- Location of Nogoyá Department within Entre Ríos Province
- Coordinates: 32°23′44″S 59°47′17″W﻿ / ﻿32.39556°S 59.78806°W
- Country: Argentina
- Province: Entre Ríos Province
- Seat: Nogoyá

Government
- • Mayor: Rafael Cavagna, UCR

Area
- • Total: 4,282 km^{2} (1,653 sq mi)

Population (2022)
- • Total: 43,195
- • Density: 10.09/km^{2} (26.13/sq mi)

= Nogoyá Department =

Nogoyá is a department of the province of Entre Ríos, Argentina. It is the eighth smallest province with an area of 4282 km2 and the seventh least populated, with 39 026 inhabitants according to the 2010 census.
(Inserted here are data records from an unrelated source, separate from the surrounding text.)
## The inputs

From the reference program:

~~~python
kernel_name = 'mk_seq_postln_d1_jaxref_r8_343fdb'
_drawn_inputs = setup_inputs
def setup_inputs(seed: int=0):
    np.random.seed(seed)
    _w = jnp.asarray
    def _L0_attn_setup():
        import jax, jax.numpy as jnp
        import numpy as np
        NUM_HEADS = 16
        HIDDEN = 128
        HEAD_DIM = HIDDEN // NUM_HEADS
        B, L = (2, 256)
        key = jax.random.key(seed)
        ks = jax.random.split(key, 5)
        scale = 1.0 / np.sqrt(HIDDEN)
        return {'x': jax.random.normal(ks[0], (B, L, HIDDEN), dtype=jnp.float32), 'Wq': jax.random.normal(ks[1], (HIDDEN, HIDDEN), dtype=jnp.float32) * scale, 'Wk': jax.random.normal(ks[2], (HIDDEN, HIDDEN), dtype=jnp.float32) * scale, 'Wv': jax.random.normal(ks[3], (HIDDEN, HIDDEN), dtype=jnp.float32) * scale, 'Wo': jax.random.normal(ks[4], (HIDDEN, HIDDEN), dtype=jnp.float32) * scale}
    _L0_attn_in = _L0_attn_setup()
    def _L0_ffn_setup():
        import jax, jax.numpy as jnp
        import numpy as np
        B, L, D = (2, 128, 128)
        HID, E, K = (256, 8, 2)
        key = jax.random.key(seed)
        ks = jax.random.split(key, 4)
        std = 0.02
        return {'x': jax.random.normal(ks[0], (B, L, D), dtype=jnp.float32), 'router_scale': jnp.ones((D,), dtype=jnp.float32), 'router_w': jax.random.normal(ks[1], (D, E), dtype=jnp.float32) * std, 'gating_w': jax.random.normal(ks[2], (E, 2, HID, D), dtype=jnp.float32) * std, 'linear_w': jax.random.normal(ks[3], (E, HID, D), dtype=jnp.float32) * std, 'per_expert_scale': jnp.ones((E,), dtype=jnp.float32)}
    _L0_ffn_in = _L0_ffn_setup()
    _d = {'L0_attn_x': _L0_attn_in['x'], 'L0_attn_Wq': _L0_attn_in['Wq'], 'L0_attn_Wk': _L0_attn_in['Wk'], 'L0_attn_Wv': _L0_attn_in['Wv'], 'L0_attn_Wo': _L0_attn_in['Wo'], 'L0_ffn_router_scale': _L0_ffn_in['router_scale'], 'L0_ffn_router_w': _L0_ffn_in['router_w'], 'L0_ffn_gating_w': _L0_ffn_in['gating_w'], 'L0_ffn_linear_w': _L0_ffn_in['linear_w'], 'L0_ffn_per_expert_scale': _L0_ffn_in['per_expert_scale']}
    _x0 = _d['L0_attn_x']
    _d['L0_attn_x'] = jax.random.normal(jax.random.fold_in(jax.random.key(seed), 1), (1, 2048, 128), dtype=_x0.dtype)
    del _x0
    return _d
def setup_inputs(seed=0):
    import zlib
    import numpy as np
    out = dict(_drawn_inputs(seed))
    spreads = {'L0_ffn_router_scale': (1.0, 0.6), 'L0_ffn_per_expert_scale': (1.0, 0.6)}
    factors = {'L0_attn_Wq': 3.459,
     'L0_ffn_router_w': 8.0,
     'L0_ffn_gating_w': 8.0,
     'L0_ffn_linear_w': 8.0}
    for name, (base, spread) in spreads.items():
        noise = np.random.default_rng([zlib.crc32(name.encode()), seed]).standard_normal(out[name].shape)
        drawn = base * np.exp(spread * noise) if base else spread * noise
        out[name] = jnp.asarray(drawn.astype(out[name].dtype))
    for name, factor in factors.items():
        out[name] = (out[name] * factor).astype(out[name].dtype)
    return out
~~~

It is bordered to the west by the Diamante department, to the north by the Paraná and Villaguay departments, to the south by the Victoria and Gualeguay departments and to the east by the Tala department. The department is crossed by the Nogoyá stream.

According to the methodology used by the INDEC for the 1991, 2001 and 2010 censuses, the Nogoyá department comprised 8 localities: Aranguren, Betbeder or Villa Matilde, Don Cristóbal (in the jurisdiction of Don Cristóbal 2 °), Febre, Hernández, Lucas González, Nogoyá, XX of September.